3e) offer a product or service that is of a higher quality, harder to find, or of more importance or value to potential clients so you can increase your prices
3f) learn to pick reliable clients who pay promptly and don't require a lot of revisions
3g) clearly describe the work you will provide and then deliver it on time
3h) develop a reputation as someone who is professional, pleasant, reliable and easy to work with
3i) consistently attract enough clients that it won't matter if you lose a few when your prices go up.

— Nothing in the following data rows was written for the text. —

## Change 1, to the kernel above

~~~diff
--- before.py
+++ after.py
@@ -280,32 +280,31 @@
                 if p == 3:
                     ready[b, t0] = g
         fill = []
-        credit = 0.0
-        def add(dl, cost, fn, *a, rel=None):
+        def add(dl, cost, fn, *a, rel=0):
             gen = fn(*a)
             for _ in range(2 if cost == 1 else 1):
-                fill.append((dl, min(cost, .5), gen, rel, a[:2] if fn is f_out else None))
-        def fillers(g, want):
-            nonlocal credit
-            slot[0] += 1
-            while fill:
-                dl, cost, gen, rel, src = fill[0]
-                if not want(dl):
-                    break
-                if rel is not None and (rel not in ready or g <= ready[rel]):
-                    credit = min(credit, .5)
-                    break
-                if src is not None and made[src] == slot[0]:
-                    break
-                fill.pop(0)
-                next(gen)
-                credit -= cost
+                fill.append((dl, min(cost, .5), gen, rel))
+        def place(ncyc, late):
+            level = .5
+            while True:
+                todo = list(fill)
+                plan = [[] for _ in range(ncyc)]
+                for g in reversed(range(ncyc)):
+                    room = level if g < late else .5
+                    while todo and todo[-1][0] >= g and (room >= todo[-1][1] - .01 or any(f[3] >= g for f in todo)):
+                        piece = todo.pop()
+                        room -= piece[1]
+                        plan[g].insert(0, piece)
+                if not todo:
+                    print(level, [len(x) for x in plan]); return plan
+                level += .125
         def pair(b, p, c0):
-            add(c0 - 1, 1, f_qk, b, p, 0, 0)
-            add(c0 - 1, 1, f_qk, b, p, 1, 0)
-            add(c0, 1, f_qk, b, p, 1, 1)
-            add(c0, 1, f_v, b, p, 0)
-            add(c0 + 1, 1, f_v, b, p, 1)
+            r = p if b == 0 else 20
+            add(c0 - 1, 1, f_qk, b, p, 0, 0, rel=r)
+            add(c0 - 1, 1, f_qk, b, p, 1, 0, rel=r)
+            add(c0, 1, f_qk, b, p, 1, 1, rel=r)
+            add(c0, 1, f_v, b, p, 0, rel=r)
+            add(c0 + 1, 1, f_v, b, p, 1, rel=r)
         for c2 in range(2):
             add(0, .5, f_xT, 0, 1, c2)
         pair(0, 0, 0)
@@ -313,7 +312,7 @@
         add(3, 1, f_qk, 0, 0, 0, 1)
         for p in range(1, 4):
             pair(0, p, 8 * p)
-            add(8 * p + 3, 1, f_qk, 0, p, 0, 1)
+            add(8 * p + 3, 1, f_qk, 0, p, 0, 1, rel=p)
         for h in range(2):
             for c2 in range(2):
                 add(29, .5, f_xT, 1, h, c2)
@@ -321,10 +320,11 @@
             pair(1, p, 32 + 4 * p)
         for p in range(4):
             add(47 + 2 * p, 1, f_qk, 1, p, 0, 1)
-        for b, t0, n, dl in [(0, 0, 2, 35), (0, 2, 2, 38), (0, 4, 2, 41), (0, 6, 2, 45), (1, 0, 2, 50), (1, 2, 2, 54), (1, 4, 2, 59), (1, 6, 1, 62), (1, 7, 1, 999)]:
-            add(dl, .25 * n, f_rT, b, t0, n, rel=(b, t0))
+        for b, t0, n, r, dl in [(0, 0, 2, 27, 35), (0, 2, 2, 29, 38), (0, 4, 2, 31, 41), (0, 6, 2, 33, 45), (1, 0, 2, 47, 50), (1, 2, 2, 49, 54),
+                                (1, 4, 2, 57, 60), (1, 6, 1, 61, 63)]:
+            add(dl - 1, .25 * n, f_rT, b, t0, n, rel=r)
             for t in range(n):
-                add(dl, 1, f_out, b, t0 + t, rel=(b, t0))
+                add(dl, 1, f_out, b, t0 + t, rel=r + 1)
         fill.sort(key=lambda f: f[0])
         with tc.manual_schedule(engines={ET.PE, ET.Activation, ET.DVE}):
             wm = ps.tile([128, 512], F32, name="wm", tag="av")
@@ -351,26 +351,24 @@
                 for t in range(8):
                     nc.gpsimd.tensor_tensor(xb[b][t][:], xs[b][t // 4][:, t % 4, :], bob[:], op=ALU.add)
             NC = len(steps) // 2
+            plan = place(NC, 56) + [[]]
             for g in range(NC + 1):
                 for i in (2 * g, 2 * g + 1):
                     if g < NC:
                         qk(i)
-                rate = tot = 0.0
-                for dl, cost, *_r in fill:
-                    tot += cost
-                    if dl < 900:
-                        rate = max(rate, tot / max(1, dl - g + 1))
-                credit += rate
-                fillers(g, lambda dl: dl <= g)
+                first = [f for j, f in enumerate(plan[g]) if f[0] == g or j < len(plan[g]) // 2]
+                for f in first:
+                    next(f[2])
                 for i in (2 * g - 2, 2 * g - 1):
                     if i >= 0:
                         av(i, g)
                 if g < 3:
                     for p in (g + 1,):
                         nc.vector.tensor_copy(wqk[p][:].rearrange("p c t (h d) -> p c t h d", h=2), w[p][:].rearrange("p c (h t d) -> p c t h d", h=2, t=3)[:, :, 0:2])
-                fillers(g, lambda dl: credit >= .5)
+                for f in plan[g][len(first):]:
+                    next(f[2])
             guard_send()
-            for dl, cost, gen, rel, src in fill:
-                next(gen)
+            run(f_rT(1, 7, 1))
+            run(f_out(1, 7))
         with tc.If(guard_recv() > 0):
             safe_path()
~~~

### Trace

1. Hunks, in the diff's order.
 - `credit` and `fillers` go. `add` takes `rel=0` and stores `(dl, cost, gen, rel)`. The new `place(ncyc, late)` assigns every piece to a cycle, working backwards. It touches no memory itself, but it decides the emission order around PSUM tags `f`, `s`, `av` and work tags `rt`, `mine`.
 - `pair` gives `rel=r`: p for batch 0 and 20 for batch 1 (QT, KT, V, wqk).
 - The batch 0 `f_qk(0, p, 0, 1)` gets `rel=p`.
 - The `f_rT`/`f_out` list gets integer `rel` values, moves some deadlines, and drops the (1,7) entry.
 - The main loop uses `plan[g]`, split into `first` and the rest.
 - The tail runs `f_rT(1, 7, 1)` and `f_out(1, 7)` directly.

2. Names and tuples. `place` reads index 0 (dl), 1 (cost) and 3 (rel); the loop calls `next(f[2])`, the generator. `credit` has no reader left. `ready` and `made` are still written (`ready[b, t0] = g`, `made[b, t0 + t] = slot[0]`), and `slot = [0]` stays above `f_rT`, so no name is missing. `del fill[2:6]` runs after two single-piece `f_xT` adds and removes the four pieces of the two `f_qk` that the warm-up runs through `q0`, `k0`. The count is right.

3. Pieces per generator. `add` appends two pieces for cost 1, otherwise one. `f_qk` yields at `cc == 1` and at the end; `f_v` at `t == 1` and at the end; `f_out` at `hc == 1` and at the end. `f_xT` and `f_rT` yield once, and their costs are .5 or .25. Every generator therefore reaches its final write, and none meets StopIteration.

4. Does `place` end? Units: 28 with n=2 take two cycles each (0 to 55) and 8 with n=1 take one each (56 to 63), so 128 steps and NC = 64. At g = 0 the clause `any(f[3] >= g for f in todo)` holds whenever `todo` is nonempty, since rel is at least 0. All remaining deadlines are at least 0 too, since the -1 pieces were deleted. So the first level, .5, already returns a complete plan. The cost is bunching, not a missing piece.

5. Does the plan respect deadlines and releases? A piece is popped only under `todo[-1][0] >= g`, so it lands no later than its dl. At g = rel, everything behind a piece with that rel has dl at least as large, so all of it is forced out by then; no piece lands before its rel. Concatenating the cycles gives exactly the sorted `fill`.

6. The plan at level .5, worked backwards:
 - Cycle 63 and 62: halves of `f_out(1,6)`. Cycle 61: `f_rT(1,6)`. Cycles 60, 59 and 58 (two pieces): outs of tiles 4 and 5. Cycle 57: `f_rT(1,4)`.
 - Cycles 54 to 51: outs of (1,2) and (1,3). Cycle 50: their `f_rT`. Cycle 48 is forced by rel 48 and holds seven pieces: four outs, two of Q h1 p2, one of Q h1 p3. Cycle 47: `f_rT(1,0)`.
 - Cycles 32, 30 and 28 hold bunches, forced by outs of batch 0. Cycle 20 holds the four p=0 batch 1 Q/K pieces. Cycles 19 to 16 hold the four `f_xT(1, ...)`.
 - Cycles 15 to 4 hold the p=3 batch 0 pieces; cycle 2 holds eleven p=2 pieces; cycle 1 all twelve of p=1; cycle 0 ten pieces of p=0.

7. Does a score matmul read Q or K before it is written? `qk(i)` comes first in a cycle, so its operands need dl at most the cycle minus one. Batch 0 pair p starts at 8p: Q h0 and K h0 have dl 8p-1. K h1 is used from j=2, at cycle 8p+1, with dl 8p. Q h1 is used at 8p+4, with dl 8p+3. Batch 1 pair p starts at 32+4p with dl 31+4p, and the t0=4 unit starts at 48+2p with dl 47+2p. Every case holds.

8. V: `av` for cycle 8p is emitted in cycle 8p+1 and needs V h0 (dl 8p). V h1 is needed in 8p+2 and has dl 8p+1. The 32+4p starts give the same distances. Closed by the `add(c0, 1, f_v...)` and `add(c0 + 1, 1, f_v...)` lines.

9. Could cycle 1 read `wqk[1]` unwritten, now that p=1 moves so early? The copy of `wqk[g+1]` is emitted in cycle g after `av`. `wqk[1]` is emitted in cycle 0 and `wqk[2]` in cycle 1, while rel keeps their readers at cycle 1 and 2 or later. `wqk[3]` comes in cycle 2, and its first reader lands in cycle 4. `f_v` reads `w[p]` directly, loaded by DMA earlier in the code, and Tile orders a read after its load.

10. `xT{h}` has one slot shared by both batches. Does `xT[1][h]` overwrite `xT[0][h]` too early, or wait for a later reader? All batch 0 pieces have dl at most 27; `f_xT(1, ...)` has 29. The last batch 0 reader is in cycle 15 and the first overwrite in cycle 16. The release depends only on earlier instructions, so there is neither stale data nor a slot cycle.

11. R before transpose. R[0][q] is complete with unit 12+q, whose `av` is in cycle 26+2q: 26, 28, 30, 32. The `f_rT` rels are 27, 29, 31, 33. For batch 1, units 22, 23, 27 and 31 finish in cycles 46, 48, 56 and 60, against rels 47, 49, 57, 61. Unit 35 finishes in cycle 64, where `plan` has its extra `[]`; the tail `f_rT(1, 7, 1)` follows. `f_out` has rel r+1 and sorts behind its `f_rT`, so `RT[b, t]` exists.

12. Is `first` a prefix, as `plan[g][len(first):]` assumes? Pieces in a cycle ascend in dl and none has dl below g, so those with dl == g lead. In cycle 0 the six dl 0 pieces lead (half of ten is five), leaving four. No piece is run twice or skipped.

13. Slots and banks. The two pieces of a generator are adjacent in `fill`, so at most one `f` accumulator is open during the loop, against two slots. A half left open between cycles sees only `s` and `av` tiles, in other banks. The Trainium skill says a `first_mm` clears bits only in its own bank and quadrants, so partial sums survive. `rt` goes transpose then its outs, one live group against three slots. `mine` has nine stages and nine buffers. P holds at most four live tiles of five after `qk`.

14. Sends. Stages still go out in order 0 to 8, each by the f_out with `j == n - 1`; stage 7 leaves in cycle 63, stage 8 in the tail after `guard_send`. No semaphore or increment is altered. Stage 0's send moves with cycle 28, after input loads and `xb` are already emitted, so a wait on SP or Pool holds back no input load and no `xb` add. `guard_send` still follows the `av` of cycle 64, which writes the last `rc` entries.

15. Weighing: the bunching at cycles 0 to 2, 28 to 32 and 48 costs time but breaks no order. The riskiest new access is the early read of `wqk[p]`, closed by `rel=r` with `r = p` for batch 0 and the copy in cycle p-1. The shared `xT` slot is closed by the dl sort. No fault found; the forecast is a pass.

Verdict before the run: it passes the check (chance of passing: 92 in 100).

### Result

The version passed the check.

4) "Find a starting price"
(Very experienced artists may be able to charge a lot more than beginners because of their skill level, notoriety, or other factors)
For anyone new to freelancing (again assuming that your art is good enough to attract clients), a pretty common way to estimate your price for a piece of art is to pick an hourly rate and multiply that by the (approximate) number of hours that it will take you to complete the art. The number of hours you estimate for the work may just be rough guess, but you will get better at approximating as you complete more and more work. If you are just starting out with freelancing, and you plan to eventually earn a living with art, you should charge at least minimum wage. (Otherwise you might as well get a regular job that doesn't require any special skills!)  If you are selling art online or to clients in a particular part of the world, you can probably use the minimum wage rate where the client lives as a starting point (or you can use the minimum wage in your area of the world, or average the two values...). If you KNOW you can charge more than that, do it. Also include the value of any materials used up in the process and the shipping cost if you are mailing a physical piece of art to a client. You can get approximate mailing prices by visiting the website of your post office (in the USA it is postcalc.usps.com/ ).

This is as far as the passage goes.